[Data for processing]:
┌────────
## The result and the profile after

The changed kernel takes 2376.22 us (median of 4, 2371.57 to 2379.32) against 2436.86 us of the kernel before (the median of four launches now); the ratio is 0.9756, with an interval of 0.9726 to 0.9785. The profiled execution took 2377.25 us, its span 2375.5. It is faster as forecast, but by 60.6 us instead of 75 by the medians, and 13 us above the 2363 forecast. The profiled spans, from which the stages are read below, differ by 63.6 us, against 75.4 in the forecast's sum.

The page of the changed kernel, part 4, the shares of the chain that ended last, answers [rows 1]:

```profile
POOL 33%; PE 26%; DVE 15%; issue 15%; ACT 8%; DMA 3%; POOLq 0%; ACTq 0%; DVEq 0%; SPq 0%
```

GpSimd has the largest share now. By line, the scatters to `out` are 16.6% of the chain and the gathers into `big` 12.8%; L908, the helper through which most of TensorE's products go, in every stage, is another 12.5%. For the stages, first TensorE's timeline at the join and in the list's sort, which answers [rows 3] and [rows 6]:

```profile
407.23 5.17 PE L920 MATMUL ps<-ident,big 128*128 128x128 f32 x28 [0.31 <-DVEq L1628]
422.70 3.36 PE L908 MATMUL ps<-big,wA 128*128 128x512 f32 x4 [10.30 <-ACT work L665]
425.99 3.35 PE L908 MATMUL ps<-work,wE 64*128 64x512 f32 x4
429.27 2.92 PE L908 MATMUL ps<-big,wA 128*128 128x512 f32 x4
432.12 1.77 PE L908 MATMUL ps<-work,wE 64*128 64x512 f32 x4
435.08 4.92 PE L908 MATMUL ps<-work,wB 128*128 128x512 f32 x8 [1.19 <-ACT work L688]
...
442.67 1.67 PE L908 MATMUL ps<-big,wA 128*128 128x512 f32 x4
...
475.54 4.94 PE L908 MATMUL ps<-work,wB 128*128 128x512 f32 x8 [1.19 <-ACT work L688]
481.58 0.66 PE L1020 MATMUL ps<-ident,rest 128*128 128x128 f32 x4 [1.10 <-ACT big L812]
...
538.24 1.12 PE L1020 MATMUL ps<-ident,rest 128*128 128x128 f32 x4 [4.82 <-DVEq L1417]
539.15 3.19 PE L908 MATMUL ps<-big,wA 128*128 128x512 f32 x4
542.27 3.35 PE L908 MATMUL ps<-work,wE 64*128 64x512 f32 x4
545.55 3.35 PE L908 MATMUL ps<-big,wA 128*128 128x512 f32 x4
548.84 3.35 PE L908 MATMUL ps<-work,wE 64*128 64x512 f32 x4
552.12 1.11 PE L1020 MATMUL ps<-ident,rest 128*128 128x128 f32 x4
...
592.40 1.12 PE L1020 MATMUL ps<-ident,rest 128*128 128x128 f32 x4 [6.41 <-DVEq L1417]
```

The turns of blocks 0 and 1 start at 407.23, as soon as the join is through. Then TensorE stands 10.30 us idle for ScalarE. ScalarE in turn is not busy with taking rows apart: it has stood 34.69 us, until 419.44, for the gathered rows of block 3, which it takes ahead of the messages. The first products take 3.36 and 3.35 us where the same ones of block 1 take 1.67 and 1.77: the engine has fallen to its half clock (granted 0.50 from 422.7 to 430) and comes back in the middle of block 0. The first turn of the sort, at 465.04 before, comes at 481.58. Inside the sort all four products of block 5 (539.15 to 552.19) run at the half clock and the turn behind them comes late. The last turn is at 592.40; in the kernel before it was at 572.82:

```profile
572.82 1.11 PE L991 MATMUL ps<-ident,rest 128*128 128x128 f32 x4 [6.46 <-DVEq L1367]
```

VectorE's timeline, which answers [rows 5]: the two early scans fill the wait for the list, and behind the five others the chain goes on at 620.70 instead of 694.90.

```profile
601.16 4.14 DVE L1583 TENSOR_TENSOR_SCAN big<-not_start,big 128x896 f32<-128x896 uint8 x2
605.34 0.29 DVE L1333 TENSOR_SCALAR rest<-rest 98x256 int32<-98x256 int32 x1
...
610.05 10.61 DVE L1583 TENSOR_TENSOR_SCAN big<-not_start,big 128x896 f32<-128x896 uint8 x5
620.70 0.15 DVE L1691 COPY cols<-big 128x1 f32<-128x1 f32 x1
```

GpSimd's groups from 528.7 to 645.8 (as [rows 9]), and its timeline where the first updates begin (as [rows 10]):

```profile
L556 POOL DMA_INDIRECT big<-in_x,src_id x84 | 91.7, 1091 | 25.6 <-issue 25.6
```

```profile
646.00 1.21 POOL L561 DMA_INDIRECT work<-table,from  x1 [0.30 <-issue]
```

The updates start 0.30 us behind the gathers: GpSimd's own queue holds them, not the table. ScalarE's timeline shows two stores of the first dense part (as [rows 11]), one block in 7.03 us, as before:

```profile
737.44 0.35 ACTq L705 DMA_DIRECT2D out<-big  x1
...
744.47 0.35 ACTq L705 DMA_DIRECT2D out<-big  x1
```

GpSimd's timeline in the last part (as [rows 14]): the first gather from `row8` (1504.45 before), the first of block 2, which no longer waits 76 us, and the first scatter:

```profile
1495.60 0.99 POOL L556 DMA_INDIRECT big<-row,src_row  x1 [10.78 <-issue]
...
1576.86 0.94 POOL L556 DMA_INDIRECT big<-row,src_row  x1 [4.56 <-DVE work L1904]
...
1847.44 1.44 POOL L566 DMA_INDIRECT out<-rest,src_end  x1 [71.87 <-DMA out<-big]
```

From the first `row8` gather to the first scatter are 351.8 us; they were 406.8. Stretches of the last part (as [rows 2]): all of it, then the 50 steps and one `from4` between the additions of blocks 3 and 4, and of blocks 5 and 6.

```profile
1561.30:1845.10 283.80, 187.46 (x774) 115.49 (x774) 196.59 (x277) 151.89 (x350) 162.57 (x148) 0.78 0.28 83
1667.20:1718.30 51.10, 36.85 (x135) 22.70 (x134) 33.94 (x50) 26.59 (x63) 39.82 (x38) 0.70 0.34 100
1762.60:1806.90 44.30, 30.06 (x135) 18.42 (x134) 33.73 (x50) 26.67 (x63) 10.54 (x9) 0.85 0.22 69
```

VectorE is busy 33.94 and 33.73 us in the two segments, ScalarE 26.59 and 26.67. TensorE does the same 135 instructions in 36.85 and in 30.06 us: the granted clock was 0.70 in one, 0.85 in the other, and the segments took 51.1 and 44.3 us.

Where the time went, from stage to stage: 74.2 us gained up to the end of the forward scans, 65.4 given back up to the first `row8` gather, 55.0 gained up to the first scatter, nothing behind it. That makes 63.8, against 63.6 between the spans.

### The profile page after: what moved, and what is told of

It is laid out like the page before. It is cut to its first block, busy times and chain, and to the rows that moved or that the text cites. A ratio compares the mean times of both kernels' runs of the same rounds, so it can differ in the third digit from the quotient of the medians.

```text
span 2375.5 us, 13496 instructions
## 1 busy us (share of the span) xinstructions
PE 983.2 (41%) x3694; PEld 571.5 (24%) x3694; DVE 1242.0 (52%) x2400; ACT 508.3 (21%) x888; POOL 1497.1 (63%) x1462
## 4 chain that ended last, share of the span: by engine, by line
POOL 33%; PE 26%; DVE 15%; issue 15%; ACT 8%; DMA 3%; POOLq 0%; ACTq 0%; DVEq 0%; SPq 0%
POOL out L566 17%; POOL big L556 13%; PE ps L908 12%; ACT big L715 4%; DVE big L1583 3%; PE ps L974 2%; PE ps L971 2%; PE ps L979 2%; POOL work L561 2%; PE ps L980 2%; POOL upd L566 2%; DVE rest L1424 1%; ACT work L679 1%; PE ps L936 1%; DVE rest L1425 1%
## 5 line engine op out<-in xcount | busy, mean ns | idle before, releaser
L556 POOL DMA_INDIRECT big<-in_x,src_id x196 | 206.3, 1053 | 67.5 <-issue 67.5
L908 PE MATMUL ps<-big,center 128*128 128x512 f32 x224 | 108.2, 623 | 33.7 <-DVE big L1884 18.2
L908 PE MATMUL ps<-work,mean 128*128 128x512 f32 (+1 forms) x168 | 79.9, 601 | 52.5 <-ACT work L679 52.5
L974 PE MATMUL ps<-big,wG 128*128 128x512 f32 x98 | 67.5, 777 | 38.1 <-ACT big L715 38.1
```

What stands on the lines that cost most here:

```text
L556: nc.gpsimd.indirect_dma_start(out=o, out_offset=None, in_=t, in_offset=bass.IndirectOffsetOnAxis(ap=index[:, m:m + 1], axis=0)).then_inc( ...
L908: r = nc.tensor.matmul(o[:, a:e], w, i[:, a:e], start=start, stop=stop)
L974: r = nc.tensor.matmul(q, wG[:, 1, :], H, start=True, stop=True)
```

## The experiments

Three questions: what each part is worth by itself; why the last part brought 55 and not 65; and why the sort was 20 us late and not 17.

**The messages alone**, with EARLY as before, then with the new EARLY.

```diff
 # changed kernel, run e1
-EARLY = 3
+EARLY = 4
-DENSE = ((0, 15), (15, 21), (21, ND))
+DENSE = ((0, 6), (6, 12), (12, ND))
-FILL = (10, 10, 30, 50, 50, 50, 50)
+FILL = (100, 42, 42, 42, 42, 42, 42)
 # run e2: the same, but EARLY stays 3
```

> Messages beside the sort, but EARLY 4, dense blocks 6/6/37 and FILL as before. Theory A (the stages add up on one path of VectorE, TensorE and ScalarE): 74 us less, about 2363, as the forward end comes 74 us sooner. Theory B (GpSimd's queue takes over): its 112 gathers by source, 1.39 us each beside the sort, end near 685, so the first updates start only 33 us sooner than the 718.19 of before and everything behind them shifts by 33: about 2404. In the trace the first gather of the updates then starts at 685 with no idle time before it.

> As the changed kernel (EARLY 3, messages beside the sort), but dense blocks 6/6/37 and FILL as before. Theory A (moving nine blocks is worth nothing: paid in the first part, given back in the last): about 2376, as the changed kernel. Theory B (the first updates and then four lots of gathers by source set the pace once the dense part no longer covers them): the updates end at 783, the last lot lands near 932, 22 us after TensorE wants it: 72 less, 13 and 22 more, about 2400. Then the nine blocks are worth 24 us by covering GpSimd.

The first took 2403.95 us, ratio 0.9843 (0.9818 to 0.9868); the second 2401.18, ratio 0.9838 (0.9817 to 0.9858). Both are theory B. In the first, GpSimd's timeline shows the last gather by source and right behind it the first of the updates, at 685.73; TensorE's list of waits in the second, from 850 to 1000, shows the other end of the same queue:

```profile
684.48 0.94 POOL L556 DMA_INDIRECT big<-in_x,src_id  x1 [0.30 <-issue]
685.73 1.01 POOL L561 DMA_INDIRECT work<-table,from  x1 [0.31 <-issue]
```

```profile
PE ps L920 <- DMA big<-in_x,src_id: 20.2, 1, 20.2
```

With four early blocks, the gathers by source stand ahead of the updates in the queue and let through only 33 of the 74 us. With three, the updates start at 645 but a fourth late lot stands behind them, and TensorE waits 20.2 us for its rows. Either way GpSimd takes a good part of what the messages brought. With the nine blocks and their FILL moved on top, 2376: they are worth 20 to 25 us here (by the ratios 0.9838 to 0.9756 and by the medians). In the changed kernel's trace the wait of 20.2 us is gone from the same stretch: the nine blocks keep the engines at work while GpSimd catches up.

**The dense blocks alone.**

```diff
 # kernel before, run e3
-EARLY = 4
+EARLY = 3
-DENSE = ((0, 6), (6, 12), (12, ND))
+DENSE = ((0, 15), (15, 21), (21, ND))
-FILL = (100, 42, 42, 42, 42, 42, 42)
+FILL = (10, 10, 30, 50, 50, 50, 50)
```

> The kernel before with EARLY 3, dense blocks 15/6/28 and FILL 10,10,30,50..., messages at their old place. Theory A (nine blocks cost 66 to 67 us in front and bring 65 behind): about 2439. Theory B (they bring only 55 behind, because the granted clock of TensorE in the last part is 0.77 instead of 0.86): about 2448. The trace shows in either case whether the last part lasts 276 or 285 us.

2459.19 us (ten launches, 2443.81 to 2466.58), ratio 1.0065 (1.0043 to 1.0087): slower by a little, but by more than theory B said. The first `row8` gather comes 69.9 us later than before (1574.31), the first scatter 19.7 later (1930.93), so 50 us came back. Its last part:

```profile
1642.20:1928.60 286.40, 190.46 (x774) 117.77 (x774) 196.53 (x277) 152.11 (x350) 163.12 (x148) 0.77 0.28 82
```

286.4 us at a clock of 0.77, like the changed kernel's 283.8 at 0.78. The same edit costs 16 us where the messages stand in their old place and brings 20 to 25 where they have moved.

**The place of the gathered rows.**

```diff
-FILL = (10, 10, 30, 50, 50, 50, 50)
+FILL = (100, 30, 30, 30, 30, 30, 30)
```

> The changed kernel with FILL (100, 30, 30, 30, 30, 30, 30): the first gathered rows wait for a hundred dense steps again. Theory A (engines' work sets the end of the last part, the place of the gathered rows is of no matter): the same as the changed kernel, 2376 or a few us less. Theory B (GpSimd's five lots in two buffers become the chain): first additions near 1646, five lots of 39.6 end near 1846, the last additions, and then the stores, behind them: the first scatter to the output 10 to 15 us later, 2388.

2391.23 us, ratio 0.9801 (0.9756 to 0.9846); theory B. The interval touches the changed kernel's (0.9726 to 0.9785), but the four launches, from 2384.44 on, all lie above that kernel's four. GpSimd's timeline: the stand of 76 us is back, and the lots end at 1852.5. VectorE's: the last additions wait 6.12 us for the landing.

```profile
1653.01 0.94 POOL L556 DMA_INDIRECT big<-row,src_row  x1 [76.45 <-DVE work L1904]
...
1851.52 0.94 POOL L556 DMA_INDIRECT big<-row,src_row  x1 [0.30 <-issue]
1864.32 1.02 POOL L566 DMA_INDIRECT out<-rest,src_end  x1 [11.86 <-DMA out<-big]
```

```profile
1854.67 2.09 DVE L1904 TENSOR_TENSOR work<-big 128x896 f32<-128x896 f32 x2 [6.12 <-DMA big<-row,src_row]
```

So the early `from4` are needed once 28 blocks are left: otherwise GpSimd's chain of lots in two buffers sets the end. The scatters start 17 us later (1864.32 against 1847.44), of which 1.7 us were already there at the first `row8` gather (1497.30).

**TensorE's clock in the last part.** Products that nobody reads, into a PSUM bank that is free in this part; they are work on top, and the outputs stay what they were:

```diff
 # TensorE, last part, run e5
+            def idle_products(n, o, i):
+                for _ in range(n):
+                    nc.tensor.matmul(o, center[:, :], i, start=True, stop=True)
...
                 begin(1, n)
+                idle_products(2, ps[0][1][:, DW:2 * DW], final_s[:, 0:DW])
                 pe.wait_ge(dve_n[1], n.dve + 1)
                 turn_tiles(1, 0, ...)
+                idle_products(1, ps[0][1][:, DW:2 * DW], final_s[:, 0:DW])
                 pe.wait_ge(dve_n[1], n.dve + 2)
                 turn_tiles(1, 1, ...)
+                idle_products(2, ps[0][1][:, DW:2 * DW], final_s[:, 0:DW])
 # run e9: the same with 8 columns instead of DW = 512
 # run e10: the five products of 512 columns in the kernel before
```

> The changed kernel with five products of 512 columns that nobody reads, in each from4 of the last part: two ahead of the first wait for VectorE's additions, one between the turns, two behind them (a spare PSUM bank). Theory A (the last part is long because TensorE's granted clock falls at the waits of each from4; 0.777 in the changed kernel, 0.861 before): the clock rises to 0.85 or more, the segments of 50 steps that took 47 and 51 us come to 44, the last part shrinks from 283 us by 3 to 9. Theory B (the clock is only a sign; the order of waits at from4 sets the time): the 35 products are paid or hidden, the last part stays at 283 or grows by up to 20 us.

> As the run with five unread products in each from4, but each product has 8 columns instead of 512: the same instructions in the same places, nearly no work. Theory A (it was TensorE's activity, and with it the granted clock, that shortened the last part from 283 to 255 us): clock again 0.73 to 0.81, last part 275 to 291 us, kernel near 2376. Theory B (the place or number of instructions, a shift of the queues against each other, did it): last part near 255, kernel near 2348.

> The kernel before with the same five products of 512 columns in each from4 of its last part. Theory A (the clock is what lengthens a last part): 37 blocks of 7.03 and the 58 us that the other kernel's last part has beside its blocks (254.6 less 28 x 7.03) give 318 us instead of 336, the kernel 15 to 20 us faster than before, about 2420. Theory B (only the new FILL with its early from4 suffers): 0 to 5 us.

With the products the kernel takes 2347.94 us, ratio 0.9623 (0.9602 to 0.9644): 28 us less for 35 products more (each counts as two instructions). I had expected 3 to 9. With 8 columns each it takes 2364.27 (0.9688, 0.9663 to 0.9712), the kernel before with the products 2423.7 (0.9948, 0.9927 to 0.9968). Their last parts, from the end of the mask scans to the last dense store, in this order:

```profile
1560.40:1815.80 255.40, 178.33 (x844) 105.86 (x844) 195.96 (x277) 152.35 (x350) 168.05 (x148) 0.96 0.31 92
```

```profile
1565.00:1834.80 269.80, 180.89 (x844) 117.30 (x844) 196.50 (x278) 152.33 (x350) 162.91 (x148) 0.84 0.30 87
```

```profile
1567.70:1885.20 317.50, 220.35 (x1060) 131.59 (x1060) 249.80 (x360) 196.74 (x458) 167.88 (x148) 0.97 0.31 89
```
└────────
[Exercise goal]:
Go through the listing above and copy each line that contains "ACTq".

[Exercise output]:
POOL 33%; PE 26%; DVE 15%; issue 15%; ACT 8%; DMA 3%; POOLq 0%; ACTq 0%; DVEq 0%; SPq 0%
737.44 0.35 ACTq L705 DMA_DIRECT2D out<-big  x1
744.47 0.35 ACTq L705 DMA_DIRECT2D out<-big  x1
POOL 33%; PE 26%; DVE 15%; issue 15%; ACT 8%; DMA 3%; POOLq 0%; ACTq 0%; DVEq 0%; SPq 0%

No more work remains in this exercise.